Instructions to follow » Please output the section of the listing below that opens with the line containing "- The start" and closes with the line containing "- TensorE's own", exactly and with nothing else.
Available records below:
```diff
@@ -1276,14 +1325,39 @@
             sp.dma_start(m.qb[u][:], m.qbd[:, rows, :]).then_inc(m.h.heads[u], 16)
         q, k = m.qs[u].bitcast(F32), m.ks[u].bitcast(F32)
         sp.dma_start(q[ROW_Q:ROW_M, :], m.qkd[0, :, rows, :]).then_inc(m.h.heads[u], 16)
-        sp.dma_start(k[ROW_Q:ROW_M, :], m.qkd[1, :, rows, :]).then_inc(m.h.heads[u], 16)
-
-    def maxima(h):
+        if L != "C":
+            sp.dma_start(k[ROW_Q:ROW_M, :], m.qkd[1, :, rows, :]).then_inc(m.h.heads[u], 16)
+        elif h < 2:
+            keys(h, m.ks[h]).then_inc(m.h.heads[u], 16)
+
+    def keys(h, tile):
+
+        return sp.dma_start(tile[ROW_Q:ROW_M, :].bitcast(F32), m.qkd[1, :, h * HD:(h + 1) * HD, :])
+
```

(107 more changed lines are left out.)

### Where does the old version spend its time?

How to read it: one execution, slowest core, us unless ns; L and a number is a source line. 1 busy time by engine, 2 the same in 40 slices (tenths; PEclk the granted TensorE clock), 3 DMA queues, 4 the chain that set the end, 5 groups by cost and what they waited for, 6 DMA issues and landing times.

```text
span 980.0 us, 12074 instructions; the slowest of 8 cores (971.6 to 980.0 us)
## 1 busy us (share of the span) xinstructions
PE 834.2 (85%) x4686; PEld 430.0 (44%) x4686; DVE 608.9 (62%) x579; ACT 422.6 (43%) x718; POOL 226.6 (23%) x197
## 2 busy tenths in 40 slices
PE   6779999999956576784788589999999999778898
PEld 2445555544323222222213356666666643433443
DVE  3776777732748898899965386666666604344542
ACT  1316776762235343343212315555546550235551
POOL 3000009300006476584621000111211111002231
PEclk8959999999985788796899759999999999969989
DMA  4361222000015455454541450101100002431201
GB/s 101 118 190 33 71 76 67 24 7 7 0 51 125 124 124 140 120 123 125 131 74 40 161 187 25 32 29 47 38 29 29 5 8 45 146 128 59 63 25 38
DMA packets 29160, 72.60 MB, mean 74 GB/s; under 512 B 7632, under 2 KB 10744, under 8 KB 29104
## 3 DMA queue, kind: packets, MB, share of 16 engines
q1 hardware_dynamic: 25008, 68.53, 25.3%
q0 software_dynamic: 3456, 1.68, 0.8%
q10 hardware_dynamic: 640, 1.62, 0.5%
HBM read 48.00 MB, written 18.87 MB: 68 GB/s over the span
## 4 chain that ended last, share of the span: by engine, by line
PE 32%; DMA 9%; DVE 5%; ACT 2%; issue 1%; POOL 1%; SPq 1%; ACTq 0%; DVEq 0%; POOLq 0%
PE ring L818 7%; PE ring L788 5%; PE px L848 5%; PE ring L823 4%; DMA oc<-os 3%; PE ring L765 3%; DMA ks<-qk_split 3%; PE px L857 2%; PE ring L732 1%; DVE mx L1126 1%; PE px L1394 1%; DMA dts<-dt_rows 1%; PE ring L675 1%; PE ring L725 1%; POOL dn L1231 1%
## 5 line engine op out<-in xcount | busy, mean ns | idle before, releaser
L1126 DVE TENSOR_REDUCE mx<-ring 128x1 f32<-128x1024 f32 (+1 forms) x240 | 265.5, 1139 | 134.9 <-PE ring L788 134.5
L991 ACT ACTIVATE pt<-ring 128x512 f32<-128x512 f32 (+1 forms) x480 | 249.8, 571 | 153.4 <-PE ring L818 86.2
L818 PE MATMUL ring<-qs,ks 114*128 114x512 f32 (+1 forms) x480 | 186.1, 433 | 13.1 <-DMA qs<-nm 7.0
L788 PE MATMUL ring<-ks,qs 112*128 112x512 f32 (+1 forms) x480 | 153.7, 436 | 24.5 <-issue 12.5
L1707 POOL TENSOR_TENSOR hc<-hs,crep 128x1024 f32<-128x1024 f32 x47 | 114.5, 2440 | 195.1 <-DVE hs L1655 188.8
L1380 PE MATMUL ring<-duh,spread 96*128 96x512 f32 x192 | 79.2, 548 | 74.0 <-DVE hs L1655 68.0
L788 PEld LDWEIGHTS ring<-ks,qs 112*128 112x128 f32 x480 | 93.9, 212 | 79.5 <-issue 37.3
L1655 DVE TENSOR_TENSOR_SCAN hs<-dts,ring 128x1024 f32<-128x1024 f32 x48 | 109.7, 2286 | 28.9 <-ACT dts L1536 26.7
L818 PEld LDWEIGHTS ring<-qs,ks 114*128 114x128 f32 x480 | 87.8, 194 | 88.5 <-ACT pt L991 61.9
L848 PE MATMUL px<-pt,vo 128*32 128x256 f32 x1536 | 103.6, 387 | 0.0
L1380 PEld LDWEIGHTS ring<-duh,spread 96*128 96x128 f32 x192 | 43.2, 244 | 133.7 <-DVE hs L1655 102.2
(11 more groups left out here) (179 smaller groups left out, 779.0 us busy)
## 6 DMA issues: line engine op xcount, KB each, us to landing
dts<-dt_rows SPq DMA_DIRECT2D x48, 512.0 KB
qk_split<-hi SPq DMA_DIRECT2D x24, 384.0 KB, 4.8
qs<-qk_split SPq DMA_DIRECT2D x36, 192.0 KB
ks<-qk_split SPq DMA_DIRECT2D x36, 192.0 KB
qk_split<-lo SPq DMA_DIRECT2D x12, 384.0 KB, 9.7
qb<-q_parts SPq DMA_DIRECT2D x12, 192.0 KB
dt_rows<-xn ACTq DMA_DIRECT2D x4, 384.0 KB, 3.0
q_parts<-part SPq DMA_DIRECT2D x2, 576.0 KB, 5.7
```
End of Available records.
Available records below:
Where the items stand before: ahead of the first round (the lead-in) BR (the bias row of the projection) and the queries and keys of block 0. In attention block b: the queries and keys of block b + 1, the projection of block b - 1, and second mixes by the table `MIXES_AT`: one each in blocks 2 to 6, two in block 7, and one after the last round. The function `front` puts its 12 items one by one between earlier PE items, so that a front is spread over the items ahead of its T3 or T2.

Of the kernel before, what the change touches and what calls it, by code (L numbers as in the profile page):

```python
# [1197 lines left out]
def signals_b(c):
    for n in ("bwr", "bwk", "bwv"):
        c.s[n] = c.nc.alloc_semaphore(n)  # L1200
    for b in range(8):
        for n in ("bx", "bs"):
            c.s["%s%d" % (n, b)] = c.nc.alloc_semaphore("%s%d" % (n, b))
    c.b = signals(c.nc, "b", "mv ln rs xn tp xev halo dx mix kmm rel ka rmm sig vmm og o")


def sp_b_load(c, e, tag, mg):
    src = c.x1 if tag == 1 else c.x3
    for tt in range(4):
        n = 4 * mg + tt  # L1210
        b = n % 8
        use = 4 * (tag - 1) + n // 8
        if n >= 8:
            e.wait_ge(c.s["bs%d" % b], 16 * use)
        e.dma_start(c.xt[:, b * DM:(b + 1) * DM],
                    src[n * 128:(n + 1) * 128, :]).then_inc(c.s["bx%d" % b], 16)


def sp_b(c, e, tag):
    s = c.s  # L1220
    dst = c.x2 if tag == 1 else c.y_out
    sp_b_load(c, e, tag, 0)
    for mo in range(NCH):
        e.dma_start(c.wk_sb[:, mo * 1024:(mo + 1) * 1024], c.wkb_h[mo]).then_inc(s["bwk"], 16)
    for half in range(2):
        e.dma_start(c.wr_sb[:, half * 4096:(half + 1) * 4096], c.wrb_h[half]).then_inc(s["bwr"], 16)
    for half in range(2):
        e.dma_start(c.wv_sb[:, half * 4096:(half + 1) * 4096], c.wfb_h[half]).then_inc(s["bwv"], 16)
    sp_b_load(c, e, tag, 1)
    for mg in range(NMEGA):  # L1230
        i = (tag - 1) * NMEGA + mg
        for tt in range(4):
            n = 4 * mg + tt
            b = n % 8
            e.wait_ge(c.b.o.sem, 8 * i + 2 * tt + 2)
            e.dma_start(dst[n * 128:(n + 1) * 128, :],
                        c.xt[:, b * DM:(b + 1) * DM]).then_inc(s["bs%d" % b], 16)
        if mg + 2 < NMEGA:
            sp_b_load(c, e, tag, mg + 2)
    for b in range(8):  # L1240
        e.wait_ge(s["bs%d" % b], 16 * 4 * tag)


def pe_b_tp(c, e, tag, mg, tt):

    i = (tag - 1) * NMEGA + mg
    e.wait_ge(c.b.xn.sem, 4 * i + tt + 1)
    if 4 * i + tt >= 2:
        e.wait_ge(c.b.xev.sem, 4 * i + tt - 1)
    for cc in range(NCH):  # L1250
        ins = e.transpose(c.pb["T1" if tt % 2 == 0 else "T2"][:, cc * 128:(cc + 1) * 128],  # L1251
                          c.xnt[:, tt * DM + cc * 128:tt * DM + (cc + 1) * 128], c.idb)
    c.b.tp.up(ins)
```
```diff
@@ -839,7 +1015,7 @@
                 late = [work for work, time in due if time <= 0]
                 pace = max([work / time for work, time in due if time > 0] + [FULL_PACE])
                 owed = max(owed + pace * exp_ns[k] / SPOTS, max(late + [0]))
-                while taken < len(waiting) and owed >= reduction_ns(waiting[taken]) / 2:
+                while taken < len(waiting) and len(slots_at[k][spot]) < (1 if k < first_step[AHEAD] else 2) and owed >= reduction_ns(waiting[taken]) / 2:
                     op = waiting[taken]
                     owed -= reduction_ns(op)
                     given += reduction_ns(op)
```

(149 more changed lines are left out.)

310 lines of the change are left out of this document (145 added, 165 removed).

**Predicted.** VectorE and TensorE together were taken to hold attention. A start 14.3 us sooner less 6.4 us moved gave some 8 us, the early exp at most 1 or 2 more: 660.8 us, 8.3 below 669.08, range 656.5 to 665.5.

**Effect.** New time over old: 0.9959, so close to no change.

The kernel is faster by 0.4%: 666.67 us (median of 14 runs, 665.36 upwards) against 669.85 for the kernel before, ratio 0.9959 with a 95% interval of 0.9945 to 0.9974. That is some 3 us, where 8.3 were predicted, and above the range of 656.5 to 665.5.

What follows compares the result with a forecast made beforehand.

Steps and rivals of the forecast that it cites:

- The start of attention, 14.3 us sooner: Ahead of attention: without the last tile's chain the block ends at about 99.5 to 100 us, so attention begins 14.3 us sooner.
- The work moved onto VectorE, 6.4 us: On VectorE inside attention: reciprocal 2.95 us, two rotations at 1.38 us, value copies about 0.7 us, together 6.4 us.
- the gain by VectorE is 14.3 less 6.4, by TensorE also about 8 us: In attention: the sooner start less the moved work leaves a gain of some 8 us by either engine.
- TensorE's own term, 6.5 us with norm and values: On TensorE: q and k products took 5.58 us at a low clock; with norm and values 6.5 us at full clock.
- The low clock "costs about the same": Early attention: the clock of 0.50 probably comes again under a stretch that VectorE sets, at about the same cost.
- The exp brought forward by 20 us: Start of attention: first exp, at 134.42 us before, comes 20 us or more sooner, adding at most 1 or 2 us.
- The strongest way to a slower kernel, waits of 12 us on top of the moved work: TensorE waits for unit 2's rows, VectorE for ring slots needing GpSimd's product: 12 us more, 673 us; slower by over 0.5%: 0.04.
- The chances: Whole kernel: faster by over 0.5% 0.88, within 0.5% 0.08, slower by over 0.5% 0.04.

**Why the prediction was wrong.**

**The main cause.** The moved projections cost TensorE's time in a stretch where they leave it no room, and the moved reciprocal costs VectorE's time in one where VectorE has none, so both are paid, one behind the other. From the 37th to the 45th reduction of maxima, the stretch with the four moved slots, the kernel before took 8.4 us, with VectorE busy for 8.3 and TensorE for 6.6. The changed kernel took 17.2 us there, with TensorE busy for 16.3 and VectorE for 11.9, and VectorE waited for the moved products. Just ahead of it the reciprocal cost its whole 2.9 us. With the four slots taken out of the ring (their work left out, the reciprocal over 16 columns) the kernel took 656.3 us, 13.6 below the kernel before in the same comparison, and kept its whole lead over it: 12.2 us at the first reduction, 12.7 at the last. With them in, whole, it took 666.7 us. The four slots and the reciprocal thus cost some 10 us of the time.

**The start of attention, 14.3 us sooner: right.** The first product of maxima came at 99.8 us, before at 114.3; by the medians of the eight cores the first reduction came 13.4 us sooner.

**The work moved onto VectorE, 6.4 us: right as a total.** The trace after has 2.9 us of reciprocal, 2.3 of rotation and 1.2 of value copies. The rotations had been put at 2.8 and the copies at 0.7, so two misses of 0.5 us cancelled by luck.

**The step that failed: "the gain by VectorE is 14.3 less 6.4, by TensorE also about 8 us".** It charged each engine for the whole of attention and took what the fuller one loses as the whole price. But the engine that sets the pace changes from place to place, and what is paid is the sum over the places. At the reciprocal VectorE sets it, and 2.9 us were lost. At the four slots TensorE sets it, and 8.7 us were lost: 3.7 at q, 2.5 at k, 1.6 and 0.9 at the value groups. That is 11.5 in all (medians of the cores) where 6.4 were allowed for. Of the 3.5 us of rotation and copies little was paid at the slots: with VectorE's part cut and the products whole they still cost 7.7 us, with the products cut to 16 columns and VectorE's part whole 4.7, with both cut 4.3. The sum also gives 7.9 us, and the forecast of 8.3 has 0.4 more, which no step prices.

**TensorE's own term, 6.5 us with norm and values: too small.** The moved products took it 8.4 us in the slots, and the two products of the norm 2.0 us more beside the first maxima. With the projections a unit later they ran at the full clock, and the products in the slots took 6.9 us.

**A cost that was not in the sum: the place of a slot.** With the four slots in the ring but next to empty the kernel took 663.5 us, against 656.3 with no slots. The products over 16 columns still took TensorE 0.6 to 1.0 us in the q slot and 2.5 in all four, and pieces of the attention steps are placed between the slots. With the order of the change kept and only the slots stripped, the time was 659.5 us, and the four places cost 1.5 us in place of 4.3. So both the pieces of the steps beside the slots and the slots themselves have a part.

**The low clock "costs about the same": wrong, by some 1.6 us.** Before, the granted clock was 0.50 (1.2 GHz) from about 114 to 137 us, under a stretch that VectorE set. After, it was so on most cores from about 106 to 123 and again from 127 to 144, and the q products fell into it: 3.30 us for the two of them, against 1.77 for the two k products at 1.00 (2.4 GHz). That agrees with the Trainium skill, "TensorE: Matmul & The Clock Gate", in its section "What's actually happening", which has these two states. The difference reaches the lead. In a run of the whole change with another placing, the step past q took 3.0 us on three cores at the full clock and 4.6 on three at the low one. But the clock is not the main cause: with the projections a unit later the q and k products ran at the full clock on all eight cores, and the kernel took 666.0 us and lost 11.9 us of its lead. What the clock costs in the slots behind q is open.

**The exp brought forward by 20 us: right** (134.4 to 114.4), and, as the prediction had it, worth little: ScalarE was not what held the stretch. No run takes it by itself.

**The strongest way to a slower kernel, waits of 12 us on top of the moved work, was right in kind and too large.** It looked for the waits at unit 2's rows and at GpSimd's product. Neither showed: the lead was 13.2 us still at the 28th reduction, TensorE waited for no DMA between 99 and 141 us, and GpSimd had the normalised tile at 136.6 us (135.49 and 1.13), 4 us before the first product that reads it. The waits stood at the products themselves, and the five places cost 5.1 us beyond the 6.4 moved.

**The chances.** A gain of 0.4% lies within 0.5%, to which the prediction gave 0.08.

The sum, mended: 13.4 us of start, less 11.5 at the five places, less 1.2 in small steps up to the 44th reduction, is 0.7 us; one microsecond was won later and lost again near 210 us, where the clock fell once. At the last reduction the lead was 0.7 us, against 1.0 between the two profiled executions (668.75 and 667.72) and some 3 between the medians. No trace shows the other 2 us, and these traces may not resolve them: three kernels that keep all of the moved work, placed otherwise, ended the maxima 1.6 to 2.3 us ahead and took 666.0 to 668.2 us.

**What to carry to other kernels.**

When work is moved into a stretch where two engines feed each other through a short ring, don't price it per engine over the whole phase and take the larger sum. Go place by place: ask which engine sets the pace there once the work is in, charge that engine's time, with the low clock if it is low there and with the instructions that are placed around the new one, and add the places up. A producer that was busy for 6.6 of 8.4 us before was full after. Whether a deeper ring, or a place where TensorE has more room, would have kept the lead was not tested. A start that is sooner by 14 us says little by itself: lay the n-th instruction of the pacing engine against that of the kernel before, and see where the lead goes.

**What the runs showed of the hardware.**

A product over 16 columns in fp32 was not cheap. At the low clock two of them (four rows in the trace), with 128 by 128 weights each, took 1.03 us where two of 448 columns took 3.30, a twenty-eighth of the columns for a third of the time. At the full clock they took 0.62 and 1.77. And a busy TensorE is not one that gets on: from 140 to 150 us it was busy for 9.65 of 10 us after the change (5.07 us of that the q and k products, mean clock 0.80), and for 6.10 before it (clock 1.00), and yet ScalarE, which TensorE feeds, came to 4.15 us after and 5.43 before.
End of Available records.
Response box »
- The start of attention, 14.3 us sooner: Ahead of attention: without the last tile's chain the block ends at about 99.5 to 100 us, so attention begins 14.3 us sooner.
- The work moved onto VectorE, 6.4 us: On VectorE inside attention: reciprocal 2.95 us, two rotations at 1.38 us, value copies about 0.7 us, together 6.4 us.
- the gain by VectorE is 14.3 less 6.4, by TensorE also about 8 us: In attention: the sooner start less the moved work leaves a gain of some 8 us by either engine.
- TensorE's own term, 6.5 us with norm and values: On TensorE: q and k products took 5.58 us at a low clock; with norm and values 6.5 us at full clock.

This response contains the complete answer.